- First season: 1900; 125 years ago
- Head coach: Joe Battaglia 1st season, 6–5 (.545)
- Stadium: Hubert Jack Stadium (capacity: 3,500)
- Location: Lock Haven, Pennsylvania
- Conference: Pennsylvania State Athletic Conference
- Division: East
- Colors: Crimson and white
- Website: golhu.com

= Lock Haven Bald Eagles football =

The Lock Haven Bald Eagles football program is the intercollegiate American football team for Lock Haven University of Pennsylvania located in Lock Haven, Pennsylvania. The Bald Eagles play in the NCAA Division II and are members of the Pennsylvania State Athletic Conference.

==History==
Lock Haven University of Pennsylvania was founded in 1870, and played their first football games in 1900, when the school was known as Central State Normal School. The team was very successful in the early 1930s, winning the "Pennsylvania State Teachers College football championship" in 1930, 1931, 1933, and 1936. They were founding members of the Pennsylvania State Athletic Conference, joining it in 1951, and won their first conference championship in 1957. They were coached that year by Hubert Jack, who their current stadium is named after.

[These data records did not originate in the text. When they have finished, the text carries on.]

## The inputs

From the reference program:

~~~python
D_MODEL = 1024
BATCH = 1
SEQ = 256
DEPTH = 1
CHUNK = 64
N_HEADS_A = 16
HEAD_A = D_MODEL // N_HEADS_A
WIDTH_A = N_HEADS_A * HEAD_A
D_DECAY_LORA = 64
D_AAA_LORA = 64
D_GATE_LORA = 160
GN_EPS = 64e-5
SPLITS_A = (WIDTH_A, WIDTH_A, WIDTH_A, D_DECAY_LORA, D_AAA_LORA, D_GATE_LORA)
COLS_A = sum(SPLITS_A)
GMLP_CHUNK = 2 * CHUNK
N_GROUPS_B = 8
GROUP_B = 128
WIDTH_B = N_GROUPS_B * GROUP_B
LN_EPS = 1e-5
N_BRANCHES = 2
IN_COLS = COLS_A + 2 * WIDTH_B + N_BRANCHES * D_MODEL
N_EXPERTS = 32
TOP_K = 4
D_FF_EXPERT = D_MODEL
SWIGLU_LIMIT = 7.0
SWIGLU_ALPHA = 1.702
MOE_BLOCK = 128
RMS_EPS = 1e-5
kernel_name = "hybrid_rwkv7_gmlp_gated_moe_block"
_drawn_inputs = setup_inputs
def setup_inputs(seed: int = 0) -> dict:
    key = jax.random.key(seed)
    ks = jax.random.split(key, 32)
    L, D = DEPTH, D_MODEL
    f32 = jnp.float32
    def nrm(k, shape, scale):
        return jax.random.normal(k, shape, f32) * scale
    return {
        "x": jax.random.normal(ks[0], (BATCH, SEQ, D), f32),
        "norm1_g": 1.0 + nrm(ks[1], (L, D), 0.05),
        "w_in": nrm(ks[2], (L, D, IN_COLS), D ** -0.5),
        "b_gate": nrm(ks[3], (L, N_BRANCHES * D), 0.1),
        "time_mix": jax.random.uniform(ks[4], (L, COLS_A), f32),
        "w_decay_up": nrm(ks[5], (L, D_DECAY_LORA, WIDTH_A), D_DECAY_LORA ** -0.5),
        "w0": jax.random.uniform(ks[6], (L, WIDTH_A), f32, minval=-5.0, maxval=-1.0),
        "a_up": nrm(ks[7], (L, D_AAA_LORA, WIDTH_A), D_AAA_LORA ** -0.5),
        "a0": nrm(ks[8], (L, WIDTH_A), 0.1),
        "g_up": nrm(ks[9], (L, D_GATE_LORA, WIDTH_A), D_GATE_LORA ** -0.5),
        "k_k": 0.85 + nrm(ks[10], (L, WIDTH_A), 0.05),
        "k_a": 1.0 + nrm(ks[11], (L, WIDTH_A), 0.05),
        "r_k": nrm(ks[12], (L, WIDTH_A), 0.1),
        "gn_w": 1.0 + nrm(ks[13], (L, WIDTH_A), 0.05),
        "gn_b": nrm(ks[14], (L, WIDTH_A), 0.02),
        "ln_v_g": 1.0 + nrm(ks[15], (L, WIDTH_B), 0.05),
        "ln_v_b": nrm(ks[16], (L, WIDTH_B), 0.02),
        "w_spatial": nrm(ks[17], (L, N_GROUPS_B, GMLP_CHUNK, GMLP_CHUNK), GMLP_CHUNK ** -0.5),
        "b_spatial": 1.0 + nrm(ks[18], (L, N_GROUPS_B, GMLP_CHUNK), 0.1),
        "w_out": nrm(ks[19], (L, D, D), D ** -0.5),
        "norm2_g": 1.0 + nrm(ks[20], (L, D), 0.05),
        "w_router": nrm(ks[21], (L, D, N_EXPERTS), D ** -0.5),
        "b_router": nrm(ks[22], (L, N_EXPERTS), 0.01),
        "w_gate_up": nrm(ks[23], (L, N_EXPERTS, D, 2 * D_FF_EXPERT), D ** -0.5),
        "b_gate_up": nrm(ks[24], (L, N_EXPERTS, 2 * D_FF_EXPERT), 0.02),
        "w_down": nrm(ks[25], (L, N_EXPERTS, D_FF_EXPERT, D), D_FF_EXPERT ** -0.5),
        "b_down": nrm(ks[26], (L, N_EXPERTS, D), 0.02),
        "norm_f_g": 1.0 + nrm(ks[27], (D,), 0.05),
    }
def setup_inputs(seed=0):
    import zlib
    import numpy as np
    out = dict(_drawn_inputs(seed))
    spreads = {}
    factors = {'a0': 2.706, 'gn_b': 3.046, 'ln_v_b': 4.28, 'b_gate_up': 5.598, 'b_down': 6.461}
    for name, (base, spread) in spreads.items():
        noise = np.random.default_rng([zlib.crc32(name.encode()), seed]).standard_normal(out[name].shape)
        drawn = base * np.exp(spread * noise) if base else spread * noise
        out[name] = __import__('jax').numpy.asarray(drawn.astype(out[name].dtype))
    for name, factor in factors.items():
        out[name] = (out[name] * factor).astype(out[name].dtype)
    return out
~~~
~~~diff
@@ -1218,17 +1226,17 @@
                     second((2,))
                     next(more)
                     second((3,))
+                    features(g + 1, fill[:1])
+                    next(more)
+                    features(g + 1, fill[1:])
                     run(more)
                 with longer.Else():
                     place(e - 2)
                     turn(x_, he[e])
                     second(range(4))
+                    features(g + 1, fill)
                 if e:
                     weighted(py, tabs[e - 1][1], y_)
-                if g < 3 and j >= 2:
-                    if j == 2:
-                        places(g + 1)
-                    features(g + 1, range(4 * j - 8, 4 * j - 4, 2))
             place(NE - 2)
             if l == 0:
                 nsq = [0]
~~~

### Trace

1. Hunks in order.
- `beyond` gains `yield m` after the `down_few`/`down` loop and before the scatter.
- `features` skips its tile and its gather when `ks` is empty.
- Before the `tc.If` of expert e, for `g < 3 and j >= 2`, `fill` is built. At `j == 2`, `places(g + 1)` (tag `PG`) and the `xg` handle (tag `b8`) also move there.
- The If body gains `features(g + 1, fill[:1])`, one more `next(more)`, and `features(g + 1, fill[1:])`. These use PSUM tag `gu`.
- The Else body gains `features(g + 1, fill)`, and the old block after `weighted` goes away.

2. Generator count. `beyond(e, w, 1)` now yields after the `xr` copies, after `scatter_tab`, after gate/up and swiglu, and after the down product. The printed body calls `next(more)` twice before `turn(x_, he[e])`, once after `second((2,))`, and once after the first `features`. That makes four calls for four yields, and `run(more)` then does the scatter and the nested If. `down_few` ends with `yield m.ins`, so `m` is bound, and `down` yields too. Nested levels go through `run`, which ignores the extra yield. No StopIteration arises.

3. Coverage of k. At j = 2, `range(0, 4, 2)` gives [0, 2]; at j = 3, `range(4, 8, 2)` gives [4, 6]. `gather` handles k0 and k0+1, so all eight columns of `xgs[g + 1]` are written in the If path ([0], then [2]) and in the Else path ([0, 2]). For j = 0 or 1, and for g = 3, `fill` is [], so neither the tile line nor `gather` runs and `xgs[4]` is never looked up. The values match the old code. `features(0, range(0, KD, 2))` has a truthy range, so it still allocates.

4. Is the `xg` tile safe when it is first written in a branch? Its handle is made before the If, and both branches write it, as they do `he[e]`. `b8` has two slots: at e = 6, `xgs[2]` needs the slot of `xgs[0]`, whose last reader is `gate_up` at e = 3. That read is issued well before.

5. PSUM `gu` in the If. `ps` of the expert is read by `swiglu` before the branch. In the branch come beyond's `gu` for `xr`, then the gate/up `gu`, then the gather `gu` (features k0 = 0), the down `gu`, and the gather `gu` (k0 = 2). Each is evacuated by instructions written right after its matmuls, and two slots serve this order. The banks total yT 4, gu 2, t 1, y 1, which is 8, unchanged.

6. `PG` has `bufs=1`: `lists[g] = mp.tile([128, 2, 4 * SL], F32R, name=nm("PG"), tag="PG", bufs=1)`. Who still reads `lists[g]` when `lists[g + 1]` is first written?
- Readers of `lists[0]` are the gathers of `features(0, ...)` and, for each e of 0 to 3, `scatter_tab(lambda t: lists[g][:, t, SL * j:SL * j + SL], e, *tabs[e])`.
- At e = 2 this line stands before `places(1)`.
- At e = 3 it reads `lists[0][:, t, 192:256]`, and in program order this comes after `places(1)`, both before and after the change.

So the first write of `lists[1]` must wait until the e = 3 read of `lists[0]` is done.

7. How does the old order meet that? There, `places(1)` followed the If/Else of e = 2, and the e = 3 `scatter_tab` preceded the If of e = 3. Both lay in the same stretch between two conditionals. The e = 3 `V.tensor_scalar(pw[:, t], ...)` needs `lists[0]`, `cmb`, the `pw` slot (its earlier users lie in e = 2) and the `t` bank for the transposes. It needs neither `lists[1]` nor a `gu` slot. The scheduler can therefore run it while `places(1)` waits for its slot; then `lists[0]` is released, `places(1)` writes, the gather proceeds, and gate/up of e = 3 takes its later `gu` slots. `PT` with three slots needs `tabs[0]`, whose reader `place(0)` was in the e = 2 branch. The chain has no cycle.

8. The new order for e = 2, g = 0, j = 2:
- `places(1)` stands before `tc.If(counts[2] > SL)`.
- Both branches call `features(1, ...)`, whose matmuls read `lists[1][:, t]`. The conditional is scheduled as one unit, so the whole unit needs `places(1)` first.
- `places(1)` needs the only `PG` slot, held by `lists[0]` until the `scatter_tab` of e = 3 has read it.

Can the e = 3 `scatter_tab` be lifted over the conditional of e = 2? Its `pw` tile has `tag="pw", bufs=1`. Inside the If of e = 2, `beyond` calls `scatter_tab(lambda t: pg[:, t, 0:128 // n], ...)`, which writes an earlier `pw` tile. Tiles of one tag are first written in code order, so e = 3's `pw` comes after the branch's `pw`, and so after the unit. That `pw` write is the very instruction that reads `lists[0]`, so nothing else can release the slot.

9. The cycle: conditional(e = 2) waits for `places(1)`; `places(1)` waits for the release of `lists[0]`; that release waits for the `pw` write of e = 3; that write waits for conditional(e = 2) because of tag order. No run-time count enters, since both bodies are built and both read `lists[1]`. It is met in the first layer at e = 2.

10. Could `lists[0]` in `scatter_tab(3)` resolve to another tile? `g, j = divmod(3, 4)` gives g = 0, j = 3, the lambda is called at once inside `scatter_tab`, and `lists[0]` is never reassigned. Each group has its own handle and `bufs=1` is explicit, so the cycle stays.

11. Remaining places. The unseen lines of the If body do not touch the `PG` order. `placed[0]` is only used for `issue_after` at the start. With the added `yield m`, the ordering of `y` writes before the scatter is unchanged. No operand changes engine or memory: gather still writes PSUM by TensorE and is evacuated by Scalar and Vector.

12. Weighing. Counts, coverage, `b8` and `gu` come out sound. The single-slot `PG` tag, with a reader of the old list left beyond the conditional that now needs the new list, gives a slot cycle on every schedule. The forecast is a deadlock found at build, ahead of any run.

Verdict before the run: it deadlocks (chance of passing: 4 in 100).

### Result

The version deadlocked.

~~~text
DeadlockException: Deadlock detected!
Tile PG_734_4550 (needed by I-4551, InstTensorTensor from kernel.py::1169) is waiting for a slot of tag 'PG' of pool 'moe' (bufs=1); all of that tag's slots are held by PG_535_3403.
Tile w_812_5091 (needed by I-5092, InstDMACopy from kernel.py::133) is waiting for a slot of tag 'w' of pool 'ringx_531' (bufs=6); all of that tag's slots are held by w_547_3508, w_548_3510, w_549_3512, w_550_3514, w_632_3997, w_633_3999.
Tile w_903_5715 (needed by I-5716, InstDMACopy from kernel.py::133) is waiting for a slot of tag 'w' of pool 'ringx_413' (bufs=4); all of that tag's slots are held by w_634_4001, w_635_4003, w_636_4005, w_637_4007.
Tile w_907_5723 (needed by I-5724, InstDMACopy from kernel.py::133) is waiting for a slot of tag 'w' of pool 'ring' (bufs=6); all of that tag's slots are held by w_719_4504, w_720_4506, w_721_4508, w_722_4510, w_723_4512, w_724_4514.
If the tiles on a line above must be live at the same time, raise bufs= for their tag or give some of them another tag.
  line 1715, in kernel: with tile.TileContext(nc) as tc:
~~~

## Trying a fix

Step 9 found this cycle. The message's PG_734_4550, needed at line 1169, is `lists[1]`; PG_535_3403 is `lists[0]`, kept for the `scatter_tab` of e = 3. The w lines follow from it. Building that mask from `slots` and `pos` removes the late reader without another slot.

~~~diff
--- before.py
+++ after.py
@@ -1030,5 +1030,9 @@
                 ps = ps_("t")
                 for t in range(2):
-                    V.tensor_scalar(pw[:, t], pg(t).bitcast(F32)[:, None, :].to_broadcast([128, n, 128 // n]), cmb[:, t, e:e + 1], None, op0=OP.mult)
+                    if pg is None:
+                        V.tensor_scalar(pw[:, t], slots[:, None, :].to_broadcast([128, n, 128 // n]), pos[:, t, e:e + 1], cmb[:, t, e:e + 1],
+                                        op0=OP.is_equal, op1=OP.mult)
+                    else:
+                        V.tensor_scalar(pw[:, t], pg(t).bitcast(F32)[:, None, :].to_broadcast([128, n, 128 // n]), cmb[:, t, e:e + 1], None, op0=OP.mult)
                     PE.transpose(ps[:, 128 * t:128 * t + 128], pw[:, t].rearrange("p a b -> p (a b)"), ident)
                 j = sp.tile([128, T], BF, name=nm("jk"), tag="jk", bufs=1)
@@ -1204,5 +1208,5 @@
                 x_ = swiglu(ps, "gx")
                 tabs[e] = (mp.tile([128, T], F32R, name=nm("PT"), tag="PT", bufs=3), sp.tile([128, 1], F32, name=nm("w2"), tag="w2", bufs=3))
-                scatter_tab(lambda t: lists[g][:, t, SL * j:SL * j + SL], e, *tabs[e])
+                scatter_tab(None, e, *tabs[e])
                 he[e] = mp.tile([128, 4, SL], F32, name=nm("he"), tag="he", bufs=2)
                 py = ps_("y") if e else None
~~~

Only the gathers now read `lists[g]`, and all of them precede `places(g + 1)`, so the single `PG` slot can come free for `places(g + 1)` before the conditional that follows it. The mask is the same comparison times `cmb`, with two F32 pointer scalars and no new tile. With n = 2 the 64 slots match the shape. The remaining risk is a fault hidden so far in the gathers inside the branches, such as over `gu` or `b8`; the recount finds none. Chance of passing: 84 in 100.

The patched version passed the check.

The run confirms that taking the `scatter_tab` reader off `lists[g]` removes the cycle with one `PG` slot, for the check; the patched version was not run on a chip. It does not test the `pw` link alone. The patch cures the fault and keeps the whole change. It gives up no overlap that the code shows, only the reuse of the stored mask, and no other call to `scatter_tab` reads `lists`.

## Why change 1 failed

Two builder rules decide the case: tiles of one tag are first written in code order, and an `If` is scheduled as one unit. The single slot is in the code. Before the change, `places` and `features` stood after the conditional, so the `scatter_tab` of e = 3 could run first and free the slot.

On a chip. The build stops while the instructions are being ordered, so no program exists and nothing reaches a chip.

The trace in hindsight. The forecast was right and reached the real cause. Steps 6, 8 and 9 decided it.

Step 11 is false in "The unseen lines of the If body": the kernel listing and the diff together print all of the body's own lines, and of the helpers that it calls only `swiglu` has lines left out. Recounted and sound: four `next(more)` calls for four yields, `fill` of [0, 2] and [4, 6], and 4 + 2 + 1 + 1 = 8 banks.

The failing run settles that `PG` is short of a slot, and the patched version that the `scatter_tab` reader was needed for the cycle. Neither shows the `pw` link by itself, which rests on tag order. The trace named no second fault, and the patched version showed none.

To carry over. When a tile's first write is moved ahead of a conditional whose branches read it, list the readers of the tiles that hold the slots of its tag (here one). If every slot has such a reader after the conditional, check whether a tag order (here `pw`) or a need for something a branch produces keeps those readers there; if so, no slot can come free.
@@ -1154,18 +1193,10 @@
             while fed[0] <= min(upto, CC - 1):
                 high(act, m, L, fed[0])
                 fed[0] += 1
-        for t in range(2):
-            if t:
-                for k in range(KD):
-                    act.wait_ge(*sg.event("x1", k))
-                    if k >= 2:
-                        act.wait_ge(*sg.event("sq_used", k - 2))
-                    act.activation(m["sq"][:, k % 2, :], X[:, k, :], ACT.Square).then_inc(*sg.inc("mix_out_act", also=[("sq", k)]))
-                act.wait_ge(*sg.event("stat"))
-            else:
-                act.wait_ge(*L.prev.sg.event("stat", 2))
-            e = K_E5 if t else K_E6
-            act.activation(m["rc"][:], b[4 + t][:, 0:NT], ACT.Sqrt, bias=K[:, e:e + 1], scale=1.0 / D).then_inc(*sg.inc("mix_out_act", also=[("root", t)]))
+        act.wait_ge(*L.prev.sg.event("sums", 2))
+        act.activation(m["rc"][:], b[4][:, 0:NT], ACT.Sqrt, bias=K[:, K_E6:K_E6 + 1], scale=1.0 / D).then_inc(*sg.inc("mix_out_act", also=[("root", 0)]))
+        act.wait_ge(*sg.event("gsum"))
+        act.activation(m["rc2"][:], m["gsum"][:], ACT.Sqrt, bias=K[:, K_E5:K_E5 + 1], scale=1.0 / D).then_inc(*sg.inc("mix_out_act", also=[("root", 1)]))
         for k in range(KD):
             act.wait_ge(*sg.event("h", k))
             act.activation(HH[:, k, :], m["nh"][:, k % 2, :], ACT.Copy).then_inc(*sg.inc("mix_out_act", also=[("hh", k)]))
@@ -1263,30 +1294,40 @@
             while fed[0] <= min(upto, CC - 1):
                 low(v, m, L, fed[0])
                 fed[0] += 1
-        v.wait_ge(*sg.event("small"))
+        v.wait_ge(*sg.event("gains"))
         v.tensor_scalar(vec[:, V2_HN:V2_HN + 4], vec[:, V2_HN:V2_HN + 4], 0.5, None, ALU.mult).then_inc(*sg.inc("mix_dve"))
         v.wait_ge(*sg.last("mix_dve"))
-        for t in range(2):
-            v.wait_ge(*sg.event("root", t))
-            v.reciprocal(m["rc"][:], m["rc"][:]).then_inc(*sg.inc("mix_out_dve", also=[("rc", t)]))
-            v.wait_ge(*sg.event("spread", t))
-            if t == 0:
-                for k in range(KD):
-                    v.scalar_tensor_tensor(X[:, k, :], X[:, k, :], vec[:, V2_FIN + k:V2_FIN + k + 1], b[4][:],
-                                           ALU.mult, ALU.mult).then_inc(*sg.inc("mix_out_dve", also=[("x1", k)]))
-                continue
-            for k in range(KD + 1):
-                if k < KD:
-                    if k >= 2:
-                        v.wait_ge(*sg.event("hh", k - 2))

The school's most recent conference championship was in 1979, after compiling a 9–2 record and outscoring opponents 314–168. The team declined in the following years, and have compiled a record of 2–9 or worse in eight of their last ten seasons.

===Classifications===
- 1939–1972: NCAA College Division
- 1958–1969: NAIA
- 1970: NAIA Division II
- 1973–1979: NCAA Division III
- 1980–present: NCAA Division II

===Conference memberships===
- 1900–1933: Independent
- 1934–1950?: Pennsylvania State Teachers Conference
- 1951–present: Pennsylvania State Athletic Conference

==Alumni in the NFL==
Lock Haven has had three alumni play in the National Football League (NFL): John Eisenhooth and Bret Shugarts as replacement players during the 1987 NFL strike, and Chris Collier in 2024.